Retrenchment benefits increase

Those facing retrenchment or retirement can look forward to better tax breaks from this year.

Those facing retrenchment or retirement can look forward to better tax breaks from this year, with retrenchment or retirement tax-free payments increasing from R30 000 in a lifetime to R315 000, effective from the 2012 tax year.

This is according the Ron Warren, executive chairperson of payroll software company NuQ, who says that prior to March 2011, if an employee was retrenched or put on retirement, the extra payments made to the employee because of the retirement or retrenchment were tax-free up to a specified limit of R30 000. Anything in excess of this limit was taxed at the employee’s average rate of tax for that year.

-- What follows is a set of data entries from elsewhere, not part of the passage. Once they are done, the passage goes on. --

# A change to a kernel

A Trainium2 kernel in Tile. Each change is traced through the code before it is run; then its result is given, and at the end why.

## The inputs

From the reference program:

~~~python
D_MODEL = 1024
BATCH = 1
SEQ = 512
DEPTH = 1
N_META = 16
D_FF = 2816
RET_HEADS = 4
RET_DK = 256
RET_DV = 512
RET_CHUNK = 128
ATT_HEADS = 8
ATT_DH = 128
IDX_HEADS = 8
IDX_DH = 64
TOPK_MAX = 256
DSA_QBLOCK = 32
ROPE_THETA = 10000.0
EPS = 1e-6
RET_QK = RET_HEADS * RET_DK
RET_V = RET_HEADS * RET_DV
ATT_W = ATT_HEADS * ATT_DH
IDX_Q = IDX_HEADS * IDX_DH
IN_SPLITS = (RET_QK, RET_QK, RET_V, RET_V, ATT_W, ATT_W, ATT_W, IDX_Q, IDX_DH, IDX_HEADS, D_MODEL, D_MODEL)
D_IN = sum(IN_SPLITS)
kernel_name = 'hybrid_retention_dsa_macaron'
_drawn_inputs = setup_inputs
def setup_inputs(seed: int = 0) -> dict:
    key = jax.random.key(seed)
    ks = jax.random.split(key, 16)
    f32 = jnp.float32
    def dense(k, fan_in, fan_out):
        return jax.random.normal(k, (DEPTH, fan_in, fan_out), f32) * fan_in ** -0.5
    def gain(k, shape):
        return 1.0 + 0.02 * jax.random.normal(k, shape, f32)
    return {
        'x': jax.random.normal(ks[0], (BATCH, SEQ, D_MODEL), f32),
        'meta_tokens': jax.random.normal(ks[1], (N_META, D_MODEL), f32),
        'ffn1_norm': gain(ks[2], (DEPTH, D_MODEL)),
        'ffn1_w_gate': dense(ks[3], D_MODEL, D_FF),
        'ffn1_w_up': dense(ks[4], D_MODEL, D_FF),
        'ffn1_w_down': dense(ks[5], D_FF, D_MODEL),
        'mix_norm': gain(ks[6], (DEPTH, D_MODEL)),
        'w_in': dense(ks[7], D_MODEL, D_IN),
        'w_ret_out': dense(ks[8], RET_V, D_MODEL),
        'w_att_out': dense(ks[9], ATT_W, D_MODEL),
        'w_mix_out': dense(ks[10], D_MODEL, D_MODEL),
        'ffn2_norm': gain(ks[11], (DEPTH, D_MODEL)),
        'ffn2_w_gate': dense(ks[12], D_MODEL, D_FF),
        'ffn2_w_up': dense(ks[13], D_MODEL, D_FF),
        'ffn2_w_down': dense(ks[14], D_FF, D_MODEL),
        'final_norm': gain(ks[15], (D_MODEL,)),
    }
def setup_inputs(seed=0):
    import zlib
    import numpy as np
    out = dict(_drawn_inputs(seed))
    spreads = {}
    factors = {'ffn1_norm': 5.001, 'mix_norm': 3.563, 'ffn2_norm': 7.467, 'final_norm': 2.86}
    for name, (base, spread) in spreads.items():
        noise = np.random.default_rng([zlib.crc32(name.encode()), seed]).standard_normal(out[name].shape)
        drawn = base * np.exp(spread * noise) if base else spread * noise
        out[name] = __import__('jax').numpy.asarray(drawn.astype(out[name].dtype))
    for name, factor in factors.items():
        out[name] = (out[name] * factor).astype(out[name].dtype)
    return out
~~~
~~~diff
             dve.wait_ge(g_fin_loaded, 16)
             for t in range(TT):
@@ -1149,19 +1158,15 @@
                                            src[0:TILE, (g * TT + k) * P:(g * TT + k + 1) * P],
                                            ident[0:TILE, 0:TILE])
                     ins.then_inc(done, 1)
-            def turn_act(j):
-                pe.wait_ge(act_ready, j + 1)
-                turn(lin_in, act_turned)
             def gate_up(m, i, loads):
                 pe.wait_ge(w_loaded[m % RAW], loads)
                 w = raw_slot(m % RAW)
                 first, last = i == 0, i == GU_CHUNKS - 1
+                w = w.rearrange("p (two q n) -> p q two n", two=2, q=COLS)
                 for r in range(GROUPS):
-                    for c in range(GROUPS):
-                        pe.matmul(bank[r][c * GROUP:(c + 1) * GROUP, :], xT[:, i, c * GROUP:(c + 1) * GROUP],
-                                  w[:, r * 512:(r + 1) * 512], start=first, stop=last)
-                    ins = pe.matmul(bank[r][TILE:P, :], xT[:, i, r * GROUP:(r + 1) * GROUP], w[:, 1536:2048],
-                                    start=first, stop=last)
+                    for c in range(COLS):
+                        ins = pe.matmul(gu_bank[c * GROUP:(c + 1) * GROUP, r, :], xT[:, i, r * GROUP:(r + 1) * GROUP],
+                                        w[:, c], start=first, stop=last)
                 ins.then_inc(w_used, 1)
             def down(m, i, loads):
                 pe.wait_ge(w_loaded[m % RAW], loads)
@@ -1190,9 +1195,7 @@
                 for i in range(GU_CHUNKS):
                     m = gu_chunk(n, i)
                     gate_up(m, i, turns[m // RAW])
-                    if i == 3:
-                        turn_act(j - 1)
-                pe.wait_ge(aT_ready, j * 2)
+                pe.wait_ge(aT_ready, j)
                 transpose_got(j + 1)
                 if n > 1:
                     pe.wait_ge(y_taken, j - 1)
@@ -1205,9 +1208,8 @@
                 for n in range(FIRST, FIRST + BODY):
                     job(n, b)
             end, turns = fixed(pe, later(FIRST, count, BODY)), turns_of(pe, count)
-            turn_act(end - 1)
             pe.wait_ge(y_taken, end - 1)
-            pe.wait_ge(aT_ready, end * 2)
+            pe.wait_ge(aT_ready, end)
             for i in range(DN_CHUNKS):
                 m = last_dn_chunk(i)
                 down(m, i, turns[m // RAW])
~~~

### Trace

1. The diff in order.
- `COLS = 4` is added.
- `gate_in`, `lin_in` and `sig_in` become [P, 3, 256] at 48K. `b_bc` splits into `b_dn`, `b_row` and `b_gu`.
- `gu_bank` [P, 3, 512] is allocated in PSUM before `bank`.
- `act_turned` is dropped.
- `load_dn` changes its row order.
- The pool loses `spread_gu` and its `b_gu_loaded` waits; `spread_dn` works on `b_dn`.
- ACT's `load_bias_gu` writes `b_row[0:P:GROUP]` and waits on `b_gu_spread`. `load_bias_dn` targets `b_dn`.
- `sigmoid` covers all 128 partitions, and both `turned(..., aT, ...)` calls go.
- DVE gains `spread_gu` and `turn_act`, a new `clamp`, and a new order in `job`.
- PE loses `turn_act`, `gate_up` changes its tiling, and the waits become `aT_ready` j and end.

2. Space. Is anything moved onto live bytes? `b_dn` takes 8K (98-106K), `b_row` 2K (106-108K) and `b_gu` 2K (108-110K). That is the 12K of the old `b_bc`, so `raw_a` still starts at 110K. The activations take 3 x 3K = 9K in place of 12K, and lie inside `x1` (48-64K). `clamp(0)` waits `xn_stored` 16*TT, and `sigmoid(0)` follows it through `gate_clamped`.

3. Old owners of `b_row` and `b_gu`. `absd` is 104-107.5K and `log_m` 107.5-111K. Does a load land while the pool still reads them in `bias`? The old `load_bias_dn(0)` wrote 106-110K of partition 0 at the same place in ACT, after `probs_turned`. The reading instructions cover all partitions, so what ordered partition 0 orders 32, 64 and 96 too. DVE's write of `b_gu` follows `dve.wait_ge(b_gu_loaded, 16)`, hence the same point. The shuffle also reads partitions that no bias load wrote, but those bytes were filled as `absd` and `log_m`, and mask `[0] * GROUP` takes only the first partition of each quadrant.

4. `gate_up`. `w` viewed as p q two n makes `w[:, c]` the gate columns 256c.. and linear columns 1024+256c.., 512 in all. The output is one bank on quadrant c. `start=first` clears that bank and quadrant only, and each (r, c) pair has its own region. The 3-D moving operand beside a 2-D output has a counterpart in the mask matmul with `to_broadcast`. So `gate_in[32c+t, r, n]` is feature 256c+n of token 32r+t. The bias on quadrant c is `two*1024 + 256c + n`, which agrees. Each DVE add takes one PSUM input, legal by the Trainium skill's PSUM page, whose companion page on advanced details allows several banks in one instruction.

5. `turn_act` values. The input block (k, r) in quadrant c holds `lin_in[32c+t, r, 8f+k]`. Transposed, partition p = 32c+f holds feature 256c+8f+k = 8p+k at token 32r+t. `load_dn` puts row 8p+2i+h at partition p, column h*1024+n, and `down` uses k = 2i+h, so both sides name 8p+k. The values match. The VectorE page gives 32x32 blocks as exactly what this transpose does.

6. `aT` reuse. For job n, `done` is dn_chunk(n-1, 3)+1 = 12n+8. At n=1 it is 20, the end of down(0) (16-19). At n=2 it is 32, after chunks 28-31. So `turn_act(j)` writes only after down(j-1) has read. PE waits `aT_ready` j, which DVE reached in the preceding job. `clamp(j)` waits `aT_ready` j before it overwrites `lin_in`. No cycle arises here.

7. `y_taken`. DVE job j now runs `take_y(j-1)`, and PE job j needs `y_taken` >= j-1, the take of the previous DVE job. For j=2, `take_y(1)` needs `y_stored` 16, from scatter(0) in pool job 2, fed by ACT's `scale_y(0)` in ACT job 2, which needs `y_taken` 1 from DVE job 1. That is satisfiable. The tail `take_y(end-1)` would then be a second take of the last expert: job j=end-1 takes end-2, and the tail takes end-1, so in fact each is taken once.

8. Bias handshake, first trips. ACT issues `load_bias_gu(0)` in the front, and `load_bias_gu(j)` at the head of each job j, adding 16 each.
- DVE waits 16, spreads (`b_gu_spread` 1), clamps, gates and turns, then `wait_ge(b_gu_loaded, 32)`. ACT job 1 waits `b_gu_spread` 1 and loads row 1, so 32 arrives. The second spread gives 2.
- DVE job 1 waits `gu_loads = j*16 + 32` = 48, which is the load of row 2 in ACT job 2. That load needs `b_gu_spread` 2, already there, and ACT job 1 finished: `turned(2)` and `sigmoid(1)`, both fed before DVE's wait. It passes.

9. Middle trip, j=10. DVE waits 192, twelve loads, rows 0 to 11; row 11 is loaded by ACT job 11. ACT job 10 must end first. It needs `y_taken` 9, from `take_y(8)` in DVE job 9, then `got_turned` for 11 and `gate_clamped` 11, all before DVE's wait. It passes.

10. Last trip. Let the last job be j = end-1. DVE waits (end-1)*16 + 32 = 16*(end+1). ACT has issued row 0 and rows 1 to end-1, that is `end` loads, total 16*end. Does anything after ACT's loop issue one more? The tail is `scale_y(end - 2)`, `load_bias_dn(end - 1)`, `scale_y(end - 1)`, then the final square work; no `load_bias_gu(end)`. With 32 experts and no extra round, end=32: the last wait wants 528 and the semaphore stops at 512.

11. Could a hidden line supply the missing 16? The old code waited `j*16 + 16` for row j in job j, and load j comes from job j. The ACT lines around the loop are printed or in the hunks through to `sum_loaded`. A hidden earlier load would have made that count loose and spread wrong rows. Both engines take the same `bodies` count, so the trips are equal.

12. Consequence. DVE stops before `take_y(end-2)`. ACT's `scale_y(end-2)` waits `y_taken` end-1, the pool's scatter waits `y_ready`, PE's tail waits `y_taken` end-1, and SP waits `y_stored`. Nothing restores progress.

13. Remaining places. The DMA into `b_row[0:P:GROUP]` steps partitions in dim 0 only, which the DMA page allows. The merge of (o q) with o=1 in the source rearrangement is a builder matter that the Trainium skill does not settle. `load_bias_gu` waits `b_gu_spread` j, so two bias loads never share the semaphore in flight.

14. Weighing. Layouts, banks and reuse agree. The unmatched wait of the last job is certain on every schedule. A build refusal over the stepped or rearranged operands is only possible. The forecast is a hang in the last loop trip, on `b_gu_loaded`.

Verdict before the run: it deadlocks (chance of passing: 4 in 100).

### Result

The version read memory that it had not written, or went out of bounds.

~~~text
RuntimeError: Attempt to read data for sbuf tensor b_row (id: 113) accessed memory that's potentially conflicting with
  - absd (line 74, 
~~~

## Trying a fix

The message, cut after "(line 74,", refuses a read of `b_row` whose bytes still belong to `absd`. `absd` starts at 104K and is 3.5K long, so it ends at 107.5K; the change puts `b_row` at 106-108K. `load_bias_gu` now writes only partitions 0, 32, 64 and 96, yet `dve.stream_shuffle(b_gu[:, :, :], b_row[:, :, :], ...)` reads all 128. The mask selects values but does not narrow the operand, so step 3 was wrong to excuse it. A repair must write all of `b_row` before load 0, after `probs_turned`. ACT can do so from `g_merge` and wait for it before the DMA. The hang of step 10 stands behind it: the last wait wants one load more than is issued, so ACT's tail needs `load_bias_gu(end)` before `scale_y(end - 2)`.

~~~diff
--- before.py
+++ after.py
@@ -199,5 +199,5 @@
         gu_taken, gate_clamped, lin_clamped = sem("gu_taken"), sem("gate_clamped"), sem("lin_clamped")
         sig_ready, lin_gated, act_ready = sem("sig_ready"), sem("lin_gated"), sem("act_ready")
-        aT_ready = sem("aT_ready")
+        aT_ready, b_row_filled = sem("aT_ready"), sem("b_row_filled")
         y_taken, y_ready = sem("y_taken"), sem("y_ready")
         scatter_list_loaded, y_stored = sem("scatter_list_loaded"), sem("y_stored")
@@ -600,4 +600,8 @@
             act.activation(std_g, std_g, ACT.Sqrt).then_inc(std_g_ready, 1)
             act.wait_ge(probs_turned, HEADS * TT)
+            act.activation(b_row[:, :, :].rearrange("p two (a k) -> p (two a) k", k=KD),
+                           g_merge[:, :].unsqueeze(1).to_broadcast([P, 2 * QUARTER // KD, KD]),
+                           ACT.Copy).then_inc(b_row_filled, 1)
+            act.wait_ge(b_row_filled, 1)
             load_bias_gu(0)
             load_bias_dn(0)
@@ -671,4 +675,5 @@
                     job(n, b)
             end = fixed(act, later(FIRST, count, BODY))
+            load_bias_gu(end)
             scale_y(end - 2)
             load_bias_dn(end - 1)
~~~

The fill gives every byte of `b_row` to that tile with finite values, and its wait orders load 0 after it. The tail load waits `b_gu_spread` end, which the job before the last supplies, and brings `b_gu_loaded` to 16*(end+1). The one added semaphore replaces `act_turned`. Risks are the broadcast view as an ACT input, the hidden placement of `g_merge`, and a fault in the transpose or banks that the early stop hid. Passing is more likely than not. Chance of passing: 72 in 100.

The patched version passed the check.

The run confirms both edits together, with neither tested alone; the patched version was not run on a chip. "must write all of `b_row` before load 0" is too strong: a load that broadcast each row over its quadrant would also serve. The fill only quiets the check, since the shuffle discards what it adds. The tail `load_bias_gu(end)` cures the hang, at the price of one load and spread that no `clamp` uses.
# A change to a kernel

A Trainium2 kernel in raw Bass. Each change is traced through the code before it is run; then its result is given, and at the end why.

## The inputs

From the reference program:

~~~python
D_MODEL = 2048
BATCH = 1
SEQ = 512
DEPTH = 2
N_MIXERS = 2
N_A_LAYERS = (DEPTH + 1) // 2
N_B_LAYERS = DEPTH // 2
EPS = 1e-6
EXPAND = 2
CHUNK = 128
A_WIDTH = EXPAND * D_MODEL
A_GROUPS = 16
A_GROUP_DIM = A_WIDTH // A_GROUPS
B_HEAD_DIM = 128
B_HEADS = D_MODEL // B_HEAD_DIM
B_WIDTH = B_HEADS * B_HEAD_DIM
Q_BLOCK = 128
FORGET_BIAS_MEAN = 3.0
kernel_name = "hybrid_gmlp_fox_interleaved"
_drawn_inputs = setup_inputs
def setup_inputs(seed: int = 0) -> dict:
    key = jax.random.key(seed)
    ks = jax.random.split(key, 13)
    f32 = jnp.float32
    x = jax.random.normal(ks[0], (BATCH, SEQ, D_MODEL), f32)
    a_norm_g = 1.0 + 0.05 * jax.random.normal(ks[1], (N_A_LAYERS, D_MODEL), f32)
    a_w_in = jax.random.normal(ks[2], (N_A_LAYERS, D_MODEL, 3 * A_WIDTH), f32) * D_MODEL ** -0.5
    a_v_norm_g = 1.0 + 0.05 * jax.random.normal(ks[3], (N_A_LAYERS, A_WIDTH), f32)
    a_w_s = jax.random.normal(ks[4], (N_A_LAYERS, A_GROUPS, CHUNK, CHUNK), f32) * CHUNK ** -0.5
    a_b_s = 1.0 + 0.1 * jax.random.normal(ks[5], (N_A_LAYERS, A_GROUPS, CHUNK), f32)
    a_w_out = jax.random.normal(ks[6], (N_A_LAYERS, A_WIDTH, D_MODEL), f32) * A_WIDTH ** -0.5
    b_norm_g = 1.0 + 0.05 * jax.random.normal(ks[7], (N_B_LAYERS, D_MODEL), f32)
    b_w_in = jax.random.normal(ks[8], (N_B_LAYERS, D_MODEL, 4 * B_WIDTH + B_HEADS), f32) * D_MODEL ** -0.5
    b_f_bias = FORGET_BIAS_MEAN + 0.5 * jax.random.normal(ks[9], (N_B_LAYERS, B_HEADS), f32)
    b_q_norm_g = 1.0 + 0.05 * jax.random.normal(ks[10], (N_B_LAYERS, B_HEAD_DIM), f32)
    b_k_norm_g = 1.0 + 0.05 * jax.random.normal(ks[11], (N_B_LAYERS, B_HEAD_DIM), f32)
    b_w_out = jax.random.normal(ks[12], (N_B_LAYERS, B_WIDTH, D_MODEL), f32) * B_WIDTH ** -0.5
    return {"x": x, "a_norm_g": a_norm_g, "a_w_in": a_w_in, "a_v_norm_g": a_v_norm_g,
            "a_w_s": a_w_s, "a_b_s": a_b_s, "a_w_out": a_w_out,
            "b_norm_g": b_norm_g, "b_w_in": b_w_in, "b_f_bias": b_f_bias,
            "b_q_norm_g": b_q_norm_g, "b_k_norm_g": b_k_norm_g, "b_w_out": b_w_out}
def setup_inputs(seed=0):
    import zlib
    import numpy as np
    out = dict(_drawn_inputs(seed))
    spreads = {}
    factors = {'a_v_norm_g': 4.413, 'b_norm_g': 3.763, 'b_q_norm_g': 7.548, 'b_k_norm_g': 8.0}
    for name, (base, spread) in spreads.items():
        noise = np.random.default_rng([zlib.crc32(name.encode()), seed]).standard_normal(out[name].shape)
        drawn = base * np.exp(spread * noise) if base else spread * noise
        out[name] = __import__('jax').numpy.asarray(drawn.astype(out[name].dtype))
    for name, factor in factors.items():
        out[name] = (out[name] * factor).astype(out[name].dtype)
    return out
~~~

It was only the additional payments due to such an employee that were tax-free, and not the normal salary and leave pay due to the employee up to the date of retirement/retrenchment.

“Such additional payments were tax-free up to an aggregate amount of R30 000,” Warren explains. “That was a lifetime aggregate, so that if an employee was retrenched twice and used up R20 000 on the first retrenchment, he or she would only be entitled to R10 000 tax-free on the second retrenchment or, if he was retrenched once only, on retirement.”

From March 2011, such payments are treated in the same way as payments from a pension or retirement fund on death or retirement. Warren says that this means that such payments are tax-free up to an aggregate amount of R315 000.

“In other words, all retrenchment payments, plus retirement payments, plus lump sum payments from a pension or retirement fund on retirement or death are tax-free until the combined total of such payments reaches R315 000,” he adds. “Once this limit is reached, all future payments are taxed in accordance with the rates applicable to lump sum payments from a pension or retirement fund on retirement or death. These tax rates are much more favourable than normal income tax rates.”